Когда бы дали мне богатства мира,
Все привилегии большого света,
Когда б лишь обо мне звучала лира
Увенчанного славою поэта, —
Несчастною считала бы себя,
Когда бы жить пришлось мне, не любя!
О, жить, любя, счастливой иль несчастной,
Но только слышать сердца трепетанье,
И при звезде, зелёной и прекрасной,
Условленного ожидать свиданья,
Когда трепещет лунный, сонный сад
Далёким вздохом нежных серенад!
Возможно ль, Стелло, с вашей красотою
Не знать любви томительного плена?
Не быть плененным сладкой властью тою,
Что нас манит, как древняя сирена?
Как не жалеть и как мне не вздохнуть
О том, кто без любви пустился в путь?
Граф. Вы очень мило продекламировали ваш монолог, но, если вы думаете, что во мне могут пробудиться какие-нибудь страсти, похожие на любовь, вы очень ошибаетесь. Я только созерцатель.

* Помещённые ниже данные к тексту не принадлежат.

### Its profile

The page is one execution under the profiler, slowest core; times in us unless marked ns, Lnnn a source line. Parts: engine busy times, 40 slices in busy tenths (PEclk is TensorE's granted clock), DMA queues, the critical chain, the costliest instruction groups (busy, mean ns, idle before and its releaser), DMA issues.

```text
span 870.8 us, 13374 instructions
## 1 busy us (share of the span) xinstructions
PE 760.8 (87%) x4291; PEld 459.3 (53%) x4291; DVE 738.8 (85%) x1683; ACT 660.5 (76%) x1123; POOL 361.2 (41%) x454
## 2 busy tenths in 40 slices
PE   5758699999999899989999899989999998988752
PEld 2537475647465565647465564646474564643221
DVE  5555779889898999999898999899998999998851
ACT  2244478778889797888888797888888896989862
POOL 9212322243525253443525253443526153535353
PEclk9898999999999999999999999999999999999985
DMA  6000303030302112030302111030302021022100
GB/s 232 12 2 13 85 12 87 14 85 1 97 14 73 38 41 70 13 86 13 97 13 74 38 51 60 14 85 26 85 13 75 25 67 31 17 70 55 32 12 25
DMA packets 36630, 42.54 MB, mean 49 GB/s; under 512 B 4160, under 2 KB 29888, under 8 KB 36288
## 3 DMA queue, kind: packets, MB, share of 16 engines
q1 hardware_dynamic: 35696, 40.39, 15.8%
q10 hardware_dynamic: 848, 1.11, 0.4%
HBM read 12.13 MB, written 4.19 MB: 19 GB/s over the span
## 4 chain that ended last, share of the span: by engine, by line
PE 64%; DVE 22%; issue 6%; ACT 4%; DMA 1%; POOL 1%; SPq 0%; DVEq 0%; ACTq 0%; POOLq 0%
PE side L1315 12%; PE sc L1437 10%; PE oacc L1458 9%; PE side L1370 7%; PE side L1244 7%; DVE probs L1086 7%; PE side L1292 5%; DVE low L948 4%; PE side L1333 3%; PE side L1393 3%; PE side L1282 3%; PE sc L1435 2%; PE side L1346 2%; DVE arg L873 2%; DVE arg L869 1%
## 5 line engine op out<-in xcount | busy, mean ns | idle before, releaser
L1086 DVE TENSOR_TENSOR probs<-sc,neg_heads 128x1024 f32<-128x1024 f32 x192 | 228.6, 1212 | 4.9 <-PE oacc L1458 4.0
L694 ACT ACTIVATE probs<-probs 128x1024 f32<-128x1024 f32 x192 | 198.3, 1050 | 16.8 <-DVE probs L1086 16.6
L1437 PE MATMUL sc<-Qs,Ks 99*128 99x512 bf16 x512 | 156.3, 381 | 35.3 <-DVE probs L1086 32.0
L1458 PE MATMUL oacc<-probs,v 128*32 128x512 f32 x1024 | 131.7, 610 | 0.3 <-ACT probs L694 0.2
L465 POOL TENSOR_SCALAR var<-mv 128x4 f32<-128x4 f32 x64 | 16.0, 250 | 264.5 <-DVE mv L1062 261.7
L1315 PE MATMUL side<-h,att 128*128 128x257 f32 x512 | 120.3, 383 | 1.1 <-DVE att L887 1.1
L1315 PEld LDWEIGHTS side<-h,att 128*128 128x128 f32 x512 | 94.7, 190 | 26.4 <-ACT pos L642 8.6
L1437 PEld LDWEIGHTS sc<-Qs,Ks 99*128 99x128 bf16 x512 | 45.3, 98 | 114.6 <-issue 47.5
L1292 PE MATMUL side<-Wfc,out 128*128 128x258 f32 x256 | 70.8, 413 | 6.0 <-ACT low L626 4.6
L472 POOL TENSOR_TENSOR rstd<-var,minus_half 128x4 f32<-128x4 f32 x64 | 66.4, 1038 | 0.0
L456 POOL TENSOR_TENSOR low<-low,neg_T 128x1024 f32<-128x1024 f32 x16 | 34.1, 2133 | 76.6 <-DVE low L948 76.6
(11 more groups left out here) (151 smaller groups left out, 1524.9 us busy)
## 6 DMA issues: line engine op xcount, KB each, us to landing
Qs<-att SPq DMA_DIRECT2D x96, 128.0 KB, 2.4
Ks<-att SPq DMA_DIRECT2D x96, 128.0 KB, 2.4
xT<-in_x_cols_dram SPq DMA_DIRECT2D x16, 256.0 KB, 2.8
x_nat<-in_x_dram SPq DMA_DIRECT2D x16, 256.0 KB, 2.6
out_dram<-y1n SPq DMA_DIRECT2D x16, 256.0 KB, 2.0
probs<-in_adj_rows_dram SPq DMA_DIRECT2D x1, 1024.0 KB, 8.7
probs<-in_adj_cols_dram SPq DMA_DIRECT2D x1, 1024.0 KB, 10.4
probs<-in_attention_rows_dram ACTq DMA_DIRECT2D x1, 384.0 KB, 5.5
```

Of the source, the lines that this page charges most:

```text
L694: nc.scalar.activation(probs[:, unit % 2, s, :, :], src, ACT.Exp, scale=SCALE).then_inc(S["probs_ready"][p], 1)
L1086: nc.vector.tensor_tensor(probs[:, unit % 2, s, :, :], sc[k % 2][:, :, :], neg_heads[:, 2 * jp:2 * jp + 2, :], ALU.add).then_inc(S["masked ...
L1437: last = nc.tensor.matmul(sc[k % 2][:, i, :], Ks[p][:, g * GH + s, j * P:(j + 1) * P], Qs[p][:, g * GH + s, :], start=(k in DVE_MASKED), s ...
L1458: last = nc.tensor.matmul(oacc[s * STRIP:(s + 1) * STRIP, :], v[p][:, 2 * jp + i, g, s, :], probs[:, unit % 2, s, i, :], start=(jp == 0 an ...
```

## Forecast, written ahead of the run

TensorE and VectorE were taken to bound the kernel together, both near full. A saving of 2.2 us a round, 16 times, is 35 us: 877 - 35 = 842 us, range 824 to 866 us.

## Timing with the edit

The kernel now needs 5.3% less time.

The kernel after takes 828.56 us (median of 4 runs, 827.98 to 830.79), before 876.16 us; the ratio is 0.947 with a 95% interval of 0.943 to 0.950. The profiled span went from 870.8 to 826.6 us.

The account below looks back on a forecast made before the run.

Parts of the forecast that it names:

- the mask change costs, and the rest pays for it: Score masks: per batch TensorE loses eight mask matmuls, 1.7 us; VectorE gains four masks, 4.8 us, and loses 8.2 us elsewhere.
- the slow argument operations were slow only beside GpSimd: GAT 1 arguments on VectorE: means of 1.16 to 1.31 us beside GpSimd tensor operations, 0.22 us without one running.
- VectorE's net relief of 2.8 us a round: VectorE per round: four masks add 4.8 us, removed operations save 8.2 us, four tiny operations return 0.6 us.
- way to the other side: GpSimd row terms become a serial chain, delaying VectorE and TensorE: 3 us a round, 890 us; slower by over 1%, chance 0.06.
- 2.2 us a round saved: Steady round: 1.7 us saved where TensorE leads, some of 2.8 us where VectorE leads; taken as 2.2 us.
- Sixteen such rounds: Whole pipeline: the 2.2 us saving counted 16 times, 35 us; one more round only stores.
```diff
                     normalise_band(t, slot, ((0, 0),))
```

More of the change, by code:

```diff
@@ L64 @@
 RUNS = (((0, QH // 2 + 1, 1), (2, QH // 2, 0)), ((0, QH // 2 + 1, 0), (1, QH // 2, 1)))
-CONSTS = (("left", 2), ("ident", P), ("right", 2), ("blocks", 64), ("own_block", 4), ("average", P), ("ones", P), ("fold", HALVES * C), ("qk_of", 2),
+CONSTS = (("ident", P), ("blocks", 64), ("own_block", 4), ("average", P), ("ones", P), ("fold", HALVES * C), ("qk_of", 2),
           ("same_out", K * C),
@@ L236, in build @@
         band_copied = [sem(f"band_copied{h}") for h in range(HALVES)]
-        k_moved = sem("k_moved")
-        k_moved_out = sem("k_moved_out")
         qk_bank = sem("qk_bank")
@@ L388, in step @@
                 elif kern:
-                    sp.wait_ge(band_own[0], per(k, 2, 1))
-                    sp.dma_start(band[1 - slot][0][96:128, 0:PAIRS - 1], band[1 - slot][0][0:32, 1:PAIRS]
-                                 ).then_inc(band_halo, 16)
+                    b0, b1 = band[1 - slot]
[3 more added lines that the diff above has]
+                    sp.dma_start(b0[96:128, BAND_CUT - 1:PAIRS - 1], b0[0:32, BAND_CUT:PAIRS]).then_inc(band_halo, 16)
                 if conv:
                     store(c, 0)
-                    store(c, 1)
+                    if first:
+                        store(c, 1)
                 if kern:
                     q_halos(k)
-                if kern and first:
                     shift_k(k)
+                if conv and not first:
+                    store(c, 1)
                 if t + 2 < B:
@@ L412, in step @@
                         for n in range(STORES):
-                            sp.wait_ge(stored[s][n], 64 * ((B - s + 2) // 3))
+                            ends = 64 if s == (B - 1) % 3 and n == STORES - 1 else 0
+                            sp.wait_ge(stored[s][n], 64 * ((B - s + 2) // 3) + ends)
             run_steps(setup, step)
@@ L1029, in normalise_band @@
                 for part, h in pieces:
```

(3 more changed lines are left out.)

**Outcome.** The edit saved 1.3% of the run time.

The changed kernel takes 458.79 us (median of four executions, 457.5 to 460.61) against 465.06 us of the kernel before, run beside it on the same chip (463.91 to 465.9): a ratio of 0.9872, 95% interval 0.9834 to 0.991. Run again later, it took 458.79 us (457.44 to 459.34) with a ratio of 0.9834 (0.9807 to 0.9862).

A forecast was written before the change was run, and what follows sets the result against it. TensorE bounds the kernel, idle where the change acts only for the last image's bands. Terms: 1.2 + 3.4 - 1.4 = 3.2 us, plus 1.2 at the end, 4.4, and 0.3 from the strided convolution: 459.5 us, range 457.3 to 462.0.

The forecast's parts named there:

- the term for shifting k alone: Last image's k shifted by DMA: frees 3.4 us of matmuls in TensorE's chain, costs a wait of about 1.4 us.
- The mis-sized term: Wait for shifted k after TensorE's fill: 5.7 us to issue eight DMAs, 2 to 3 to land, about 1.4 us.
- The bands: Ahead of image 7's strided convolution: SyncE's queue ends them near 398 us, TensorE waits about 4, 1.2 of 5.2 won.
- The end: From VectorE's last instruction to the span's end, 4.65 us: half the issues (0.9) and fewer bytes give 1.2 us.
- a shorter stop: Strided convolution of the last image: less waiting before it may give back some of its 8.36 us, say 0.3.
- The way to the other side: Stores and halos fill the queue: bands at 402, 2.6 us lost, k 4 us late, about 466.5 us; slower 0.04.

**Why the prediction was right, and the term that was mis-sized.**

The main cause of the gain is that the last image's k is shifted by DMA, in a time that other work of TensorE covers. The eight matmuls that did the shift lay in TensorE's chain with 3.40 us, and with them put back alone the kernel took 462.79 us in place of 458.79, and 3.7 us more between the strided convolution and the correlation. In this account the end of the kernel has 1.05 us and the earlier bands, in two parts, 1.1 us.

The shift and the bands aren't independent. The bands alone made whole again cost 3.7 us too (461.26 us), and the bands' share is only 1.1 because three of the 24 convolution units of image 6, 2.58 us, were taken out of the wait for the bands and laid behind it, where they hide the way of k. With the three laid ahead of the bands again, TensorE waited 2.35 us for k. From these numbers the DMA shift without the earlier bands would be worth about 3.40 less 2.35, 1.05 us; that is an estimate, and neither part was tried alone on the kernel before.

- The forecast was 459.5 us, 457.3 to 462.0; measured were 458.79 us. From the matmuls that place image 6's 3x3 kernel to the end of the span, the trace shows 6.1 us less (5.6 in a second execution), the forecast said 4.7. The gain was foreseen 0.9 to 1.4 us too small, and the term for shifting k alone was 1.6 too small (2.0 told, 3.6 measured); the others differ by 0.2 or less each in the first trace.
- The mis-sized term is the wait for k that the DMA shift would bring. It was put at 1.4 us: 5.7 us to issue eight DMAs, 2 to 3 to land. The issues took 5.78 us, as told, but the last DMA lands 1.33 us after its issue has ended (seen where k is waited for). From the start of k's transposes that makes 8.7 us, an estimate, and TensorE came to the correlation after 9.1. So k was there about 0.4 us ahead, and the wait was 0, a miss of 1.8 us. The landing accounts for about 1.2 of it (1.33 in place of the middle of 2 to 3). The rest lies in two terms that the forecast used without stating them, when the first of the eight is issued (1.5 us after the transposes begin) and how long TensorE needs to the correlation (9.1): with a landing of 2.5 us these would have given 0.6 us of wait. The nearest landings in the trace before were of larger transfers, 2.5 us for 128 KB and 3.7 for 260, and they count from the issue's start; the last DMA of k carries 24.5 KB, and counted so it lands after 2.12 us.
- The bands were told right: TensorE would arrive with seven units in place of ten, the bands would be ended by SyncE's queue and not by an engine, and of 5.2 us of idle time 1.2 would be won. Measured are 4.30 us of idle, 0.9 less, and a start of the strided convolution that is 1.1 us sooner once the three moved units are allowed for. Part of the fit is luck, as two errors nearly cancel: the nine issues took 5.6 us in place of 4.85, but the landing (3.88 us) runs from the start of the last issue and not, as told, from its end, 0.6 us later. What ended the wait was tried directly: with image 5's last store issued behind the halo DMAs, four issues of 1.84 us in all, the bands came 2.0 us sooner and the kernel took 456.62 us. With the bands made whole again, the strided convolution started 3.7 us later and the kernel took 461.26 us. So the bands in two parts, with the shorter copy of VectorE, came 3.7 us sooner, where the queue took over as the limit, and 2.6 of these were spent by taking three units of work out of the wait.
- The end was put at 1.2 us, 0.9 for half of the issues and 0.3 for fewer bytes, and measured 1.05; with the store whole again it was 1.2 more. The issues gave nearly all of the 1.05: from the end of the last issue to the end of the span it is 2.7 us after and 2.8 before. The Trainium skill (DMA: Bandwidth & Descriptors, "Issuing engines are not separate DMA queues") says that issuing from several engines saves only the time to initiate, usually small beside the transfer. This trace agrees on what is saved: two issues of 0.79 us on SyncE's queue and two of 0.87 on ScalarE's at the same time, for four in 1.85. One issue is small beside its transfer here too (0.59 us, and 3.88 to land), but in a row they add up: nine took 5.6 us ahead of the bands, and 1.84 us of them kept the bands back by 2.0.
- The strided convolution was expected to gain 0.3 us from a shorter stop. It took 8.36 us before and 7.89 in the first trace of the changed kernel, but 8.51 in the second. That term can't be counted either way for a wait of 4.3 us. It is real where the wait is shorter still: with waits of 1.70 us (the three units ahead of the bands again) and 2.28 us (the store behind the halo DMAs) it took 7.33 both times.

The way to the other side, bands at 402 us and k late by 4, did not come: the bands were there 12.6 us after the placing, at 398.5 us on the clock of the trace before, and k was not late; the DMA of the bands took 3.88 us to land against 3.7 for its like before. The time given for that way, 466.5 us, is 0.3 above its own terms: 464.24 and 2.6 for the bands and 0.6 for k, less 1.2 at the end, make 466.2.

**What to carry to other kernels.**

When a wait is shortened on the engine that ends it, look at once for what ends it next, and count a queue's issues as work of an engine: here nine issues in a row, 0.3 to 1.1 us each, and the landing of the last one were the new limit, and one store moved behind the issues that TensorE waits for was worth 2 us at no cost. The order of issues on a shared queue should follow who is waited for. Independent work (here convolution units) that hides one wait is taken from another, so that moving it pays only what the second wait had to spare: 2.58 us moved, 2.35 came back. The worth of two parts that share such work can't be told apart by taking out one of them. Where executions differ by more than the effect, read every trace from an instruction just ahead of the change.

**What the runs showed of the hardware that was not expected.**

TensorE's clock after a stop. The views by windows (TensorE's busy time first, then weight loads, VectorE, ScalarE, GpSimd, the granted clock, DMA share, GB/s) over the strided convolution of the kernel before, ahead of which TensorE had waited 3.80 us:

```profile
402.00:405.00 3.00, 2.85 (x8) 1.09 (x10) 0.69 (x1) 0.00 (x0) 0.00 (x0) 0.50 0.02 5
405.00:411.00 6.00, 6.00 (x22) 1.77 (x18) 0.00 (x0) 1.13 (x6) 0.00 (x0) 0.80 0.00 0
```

Финетт. Но когда вы видите губы, рот, глаза, которые вам нравятся, когда вы видите весенние облака и прозрачную зелень, спокойное море и звёздное небо, разве вы не чувствуете волнения, которое как же иначе вы назовете, как не любовью? Когда вы читаете Петрарку или слушаете Паэзиелло, не испытываете ли вы радости, которую трудно определить иначе, как радостью влюблённого человека? Вам нравится моя рука? Если она вас коснется, не пробежит ли по вашим жилам лёгкое пламя? Неужели вы ничего не чувствуете, когда гондольер поёт:
«Зефиры веют солью,
Плывём с тобой вдвоём»?
И когда вы целуете вашего друга Нарчизетто, неужели вы тоже ничего не чувствуете?
Граф. Вы очень хитрая девушка, недаром вас зовут Финетт, но поверьте, я тоже не прост и достаточно хитёр, что бы не поддаться вам.
Финетт. Что бы мне поддаться? Вы думаете, что у меня есть какой-нибудь план? О Стелло, посмотрите на меня; похожа ли я на хитрую женщину? Может быть, я ветрена и легкомысленна, но всегда, всегда правдива.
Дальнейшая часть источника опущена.